> _Aim of the task_
Below are the records; copy each line in them that holds the word "slot".

> _Records drawn from a dataset_
Content starts
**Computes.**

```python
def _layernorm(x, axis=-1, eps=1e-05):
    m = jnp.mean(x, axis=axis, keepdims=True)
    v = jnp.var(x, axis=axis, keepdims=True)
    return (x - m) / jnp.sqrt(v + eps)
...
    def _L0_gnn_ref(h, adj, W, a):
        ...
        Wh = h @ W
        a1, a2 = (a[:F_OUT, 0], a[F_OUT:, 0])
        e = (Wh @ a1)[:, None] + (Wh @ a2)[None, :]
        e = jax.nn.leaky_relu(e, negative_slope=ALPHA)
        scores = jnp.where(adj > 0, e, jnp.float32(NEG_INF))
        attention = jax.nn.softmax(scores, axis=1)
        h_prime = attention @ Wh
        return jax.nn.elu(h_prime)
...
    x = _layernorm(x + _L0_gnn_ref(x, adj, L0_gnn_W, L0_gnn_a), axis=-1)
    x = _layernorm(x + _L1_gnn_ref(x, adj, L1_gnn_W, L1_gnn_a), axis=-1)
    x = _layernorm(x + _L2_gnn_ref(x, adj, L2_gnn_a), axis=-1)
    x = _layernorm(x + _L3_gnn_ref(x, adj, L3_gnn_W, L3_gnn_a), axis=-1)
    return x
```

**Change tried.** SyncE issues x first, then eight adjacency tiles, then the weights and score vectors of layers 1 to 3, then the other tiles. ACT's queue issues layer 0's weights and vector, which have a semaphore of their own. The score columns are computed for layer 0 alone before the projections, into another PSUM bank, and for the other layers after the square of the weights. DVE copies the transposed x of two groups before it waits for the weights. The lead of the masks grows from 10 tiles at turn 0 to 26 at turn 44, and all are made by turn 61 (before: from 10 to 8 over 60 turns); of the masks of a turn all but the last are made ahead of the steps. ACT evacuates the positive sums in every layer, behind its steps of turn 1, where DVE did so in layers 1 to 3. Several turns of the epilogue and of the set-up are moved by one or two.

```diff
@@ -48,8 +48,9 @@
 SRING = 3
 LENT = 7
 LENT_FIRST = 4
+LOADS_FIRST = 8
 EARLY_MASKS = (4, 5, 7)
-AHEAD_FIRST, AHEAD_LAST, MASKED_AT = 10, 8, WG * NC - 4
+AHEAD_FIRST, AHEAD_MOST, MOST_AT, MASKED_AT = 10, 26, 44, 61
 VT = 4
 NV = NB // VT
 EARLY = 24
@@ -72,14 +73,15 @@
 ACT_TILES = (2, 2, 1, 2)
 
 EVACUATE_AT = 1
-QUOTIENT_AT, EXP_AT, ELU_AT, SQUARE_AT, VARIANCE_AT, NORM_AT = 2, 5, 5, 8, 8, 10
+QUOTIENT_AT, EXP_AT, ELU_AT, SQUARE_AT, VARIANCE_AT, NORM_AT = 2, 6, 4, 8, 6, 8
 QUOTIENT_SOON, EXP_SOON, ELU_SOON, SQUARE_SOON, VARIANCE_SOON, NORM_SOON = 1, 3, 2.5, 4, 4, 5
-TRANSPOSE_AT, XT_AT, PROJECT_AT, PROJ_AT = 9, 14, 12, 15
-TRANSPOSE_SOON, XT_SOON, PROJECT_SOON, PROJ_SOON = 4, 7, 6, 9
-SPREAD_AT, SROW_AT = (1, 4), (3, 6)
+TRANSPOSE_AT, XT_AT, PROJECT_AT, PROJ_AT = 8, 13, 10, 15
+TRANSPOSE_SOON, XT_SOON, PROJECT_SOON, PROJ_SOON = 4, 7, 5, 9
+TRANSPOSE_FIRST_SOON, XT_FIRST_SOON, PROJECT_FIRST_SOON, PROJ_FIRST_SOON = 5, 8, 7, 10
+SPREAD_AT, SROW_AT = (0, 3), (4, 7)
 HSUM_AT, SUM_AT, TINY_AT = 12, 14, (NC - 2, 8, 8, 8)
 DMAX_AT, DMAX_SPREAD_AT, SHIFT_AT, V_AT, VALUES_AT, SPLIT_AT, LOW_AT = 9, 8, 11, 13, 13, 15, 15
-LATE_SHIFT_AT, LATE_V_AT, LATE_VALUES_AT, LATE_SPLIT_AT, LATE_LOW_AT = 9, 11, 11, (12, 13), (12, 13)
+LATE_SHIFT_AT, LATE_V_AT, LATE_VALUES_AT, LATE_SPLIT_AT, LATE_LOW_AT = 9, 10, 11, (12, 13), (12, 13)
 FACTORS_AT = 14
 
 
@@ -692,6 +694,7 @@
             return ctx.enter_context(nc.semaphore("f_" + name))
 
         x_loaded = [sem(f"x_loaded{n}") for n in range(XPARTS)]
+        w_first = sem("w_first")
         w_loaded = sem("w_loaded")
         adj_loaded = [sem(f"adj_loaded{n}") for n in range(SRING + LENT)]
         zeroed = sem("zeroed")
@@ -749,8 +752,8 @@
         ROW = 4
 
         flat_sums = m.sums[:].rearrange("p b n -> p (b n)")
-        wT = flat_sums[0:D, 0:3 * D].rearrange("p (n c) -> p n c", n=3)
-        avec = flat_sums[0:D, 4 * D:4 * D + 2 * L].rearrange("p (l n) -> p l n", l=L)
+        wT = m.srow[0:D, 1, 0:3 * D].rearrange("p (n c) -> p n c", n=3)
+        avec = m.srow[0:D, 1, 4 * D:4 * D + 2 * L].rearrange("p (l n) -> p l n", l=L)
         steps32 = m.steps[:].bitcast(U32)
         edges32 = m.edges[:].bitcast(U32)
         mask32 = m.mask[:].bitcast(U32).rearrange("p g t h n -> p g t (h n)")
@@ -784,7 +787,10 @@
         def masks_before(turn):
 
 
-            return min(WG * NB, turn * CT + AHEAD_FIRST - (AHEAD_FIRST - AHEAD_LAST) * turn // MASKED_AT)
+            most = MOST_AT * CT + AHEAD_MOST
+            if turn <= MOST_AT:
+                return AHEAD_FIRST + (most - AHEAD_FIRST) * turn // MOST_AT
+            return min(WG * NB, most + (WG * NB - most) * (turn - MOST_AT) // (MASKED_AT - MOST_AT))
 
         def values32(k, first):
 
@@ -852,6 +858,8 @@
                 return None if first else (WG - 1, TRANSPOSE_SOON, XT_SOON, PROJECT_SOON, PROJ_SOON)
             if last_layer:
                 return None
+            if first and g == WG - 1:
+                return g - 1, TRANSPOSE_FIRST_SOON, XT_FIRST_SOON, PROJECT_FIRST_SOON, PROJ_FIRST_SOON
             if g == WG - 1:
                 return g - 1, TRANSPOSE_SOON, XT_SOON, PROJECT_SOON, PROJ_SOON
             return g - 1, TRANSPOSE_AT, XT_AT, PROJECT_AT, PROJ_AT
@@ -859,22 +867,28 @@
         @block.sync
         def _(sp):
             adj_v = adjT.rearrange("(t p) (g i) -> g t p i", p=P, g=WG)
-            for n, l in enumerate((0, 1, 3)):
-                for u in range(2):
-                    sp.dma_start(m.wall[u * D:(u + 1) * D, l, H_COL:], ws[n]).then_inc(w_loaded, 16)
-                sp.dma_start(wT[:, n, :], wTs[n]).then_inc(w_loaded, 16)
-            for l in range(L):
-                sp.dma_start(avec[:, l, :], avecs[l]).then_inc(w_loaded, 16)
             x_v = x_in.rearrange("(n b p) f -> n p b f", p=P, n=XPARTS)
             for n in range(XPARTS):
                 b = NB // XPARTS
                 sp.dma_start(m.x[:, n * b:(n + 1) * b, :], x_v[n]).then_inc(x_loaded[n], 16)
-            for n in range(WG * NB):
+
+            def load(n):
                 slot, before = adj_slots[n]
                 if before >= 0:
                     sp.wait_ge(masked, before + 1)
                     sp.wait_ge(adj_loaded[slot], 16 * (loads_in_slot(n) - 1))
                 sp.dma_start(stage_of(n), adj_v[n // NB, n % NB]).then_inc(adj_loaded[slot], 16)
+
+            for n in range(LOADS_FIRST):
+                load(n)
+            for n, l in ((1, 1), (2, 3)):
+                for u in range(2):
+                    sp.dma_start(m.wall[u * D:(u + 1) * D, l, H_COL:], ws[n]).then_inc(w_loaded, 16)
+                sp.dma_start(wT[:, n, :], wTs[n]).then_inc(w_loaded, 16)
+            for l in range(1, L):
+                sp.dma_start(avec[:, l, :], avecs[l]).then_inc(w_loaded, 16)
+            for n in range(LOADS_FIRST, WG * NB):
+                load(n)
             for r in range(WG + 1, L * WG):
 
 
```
Content ends
Content starts
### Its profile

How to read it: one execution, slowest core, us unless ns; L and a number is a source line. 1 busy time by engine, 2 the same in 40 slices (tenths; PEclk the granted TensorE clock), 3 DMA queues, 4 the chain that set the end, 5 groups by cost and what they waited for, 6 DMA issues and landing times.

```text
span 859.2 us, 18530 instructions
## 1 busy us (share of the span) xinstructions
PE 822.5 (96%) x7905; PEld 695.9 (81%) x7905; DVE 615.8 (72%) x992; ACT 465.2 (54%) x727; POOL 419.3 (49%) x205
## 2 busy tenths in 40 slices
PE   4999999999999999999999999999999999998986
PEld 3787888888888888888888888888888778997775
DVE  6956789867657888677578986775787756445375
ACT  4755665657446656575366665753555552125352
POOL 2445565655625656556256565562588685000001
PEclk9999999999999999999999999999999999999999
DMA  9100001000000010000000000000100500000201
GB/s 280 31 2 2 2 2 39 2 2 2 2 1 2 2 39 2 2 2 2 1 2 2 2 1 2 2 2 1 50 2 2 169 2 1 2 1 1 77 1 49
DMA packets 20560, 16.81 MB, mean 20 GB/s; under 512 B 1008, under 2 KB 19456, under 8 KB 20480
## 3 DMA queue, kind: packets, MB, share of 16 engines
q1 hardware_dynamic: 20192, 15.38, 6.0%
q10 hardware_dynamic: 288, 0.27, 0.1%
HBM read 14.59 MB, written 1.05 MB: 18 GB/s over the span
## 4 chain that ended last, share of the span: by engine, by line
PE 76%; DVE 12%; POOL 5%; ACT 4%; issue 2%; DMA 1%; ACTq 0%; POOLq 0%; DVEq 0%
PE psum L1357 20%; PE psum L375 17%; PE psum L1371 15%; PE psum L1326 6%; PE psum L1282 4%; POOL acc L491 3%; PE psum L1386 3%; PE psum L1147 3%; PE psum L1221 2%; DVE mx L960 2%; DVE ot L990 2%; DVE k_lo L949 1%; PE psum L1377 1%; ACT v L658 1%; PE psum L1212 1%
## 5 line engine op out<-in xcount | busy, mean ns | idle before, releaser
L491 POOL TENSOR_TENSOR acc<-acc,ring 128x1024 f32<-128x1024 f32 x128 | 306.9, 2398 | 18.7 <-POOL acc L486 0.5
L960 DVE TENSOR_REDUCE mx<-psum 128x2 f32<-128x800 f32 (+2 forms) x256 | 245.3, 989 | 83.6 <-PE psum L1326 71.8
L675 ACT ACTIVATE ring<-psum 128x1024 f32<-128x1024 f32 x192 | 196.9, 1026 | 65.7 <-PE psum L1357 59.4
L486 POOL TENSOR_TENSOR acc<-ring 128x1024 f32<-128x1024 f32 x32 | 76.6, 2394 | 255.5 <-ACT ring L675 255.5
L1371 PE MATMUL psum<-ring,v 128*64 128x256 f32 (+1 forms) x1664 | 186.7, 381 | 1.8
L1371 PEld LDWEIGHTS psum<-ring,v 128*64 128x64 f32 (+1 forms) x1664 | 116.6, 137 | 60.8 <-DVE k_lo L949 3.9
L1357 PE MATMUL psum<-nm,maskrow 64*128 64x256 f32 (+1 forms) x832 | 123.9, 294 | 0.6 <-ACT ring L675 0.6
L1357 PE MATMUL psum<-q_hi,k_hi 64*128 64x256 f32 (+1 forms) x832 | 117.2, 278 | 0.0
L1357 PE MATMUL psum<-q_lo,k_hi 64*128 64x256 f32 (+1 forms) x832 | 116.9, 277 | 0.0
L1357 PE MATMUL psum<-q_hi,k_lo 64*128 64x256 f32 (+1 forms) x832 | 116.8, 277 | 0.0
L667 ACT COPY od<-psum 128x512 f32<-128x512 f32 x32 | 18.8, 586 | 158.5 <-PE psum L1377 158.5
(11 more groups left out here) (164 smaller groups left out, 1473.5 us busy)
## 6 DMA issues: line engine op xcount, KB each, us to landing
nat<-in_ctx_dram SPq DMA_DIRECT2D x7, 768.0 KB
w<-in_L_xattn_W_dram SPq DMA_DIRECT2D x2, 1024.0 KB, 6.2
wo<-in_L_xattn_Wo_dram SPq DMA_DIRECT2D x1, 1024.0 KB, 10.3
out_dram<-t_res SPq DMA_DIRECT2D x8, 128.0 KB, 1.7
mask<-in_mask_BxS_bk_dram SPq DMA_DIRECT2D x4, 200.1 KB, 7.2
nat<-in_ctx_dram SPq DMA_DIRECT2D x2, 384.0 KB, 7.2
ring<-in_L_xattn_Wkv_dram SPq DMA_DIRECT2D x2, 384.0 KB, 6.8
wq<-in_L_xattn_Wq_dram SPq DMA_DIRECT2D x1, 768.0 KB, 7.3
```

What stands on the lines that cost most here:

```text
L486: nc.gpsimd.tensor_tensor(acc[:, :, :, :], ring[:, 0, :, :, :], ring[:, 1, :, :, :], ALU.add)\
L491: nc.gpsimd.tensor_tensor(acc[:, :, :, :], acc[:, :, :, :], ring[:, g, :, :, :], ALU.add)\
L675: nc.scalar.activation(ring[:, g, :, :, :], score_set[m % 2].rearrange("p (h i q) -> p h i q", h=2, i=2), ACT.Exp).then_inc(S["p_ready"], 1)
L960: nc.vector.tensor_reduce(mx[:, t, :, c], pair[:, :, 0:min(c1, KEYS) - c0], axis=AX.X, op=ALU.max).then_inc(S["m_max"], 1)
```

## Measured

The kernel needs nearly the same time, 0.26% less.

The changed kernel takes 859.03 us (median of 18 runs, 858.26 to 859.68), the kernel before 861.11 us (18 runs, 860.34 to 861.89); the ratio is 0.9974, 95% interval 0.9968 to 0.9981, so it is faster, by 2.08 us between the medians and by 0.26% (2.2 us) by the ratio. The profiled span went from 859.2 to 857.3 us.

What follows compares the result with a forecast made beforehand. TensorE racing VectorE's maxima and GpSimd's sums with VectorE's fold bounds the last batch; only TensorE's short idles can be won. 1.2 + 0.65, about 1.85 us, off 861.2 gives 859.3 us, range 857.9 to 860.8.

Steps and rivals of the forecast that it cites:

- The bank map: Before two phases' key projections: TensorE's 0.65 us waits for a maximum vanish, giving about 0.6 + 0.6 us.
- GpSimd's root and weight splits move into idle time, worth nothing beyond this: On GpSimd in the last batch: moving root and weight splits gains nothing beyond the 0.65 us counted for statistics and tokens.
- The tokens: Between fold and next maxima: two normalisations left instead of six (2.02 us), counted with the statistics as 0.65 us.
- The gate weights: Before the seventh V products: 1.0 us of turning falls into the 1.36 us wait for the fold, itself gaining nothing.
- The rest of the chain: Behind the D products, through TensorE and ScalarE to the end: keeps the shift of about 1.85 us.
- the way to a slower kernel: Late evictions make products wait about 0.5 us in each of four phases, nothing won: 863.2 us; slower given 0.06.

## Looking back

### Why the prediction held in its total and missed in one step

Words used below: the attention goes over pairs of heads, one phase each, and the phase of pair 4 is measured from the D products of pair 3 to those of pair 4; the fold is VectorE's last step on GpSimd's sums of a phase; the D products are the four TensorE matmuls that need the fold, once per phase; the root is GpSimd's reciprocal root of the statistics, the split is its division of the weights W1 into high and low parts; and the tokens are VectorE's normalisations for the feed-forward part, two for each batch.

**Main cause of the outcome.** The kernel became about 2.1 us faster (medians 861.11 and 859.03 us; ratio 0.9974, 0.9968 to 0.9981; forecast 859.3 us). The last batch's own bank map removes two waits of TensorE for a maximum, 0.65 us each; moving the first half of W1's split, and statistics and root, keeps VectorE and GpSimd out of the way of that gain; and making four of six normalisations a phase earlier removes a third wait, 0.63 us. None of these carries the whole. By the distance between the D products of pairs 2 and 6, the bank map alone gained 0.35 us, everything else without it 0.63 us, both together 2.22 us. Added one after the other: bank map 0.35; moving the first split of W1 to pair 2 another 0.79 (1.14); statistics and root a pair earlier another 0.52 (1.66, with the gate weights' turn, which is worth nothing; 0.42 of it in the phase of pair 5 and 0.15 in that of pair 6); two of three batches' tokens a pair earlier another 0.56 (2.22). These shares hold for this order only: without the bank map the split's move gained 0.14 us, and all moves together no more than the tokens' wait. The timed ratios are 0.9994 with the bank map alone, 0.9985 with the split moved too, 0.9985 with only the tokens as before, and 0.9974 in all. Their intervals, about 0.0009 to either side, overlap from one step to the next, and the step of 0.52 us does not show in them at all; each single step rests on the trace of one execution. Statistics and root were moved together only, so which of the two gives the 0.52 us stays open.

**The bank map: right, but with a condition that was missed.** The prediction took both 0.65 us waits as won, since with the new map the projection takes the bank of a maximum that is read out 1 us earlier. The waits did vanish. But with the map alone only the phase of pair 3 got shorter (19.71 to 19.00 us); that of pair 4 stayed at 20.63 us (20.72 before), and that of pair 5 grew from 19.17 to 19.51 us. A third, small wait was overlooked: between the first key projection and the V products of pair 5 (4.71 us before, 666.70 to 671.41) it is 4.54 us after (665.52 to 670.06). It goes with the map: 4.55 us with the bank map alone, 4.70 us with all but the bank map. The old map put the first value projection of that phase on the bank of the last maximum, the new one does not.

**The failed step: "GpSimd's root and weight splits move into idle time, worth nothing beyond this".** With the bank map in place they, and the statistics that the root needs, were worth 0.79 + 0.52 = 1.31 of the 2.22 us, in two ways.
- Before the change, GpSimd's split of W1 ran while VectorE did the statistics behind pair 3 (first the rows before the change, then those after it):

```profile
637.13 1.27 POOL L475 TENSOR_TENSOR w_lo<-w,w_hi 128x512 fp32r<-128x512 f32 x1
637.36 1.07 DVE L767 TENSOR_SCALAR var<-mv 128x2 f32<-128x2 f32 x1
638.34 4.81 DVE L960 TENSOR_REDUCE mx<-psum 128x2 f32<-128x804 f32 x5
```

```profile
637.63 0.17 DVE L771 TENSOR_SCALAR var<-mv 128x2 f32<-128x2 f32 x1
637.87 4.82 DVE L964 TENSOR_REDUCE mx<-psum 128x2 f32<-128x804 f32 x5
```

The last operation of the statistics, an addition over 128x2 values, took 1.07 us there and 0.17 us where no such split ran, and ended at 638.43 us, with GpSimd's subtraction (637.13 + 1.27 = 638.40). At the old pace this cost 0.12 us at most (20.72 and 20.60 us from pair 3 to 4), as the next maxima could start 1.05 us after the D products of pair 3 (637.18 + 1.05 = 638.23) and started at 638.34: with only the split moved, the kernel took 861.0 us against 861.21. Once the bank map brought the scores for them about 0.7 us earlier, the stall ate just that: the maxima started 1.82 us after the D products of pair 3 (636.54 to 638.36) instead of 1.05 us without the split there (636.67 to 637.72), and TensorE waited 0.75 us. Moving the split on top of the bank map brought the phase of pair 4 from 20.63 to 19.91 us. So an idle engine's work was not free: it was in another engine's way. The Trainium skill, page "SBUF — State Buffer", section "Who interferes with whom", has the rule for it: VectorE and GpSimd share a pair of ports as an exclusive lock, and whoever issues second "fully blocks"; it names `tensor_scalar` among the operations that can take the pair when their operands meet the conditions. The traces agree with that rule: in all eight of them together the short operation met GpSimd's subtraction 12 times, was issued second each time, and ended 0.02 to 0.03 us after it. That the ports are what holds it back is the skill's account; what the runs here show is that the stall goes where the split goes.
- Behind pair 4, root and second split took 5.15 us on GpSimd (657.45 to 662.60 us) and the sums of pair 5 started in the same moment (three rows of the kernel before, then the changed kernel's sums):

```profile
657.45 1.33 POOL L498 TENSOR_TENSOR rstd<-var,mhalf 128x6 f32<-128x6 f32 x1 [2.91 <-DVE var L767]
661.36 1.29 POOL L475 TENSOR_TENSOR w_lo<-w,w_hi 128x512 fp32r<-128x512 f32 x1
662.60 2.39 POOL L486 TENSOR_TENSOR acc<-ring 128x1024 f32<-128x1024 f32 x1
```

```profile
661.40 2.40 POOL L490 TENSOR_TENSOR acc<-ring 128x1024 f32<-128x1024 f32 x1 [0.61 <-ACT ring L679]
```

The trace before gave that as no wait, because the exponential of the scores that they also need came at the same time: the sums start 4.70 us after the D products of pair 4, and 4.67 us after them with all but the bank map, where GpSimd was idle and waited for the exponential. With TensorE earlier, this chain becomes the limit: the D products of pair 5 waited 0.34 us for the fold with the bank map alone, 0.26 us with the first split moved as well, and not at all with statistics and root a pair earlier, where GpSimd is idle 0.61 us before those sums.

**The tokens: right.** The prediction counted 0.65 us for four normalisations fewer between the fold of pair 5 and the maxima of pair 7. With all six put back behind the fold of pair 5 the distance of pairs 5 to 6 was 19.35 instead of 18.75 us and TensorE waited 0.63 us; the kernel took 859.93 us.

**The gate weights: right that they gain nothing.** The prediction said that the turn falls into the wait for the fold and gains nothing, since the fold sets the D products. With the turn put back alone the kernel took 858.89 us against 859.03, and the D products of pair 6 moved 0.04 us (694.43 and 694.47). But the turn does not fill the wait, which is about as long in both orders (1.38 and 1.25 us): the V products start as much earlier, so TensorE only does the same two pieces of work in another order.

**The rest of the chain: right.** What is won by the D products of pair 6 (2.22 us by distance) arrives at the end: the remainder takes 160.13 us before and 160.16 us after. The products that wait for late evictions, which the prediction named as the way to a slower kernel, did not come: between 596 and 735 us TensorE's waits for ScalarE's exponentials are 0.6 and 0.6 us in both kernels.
Content ends
> _Task solution_
                 slot, before = adj_slots[n]
                     sp.wait_ge(adj_loaded[slot], 16 * (loads_in_slot(n) - 1))
                 sp.dma_start(stage_of(n), adj_v[n // NB, n % NB]).then_inc(adj_loaded[slot], 16)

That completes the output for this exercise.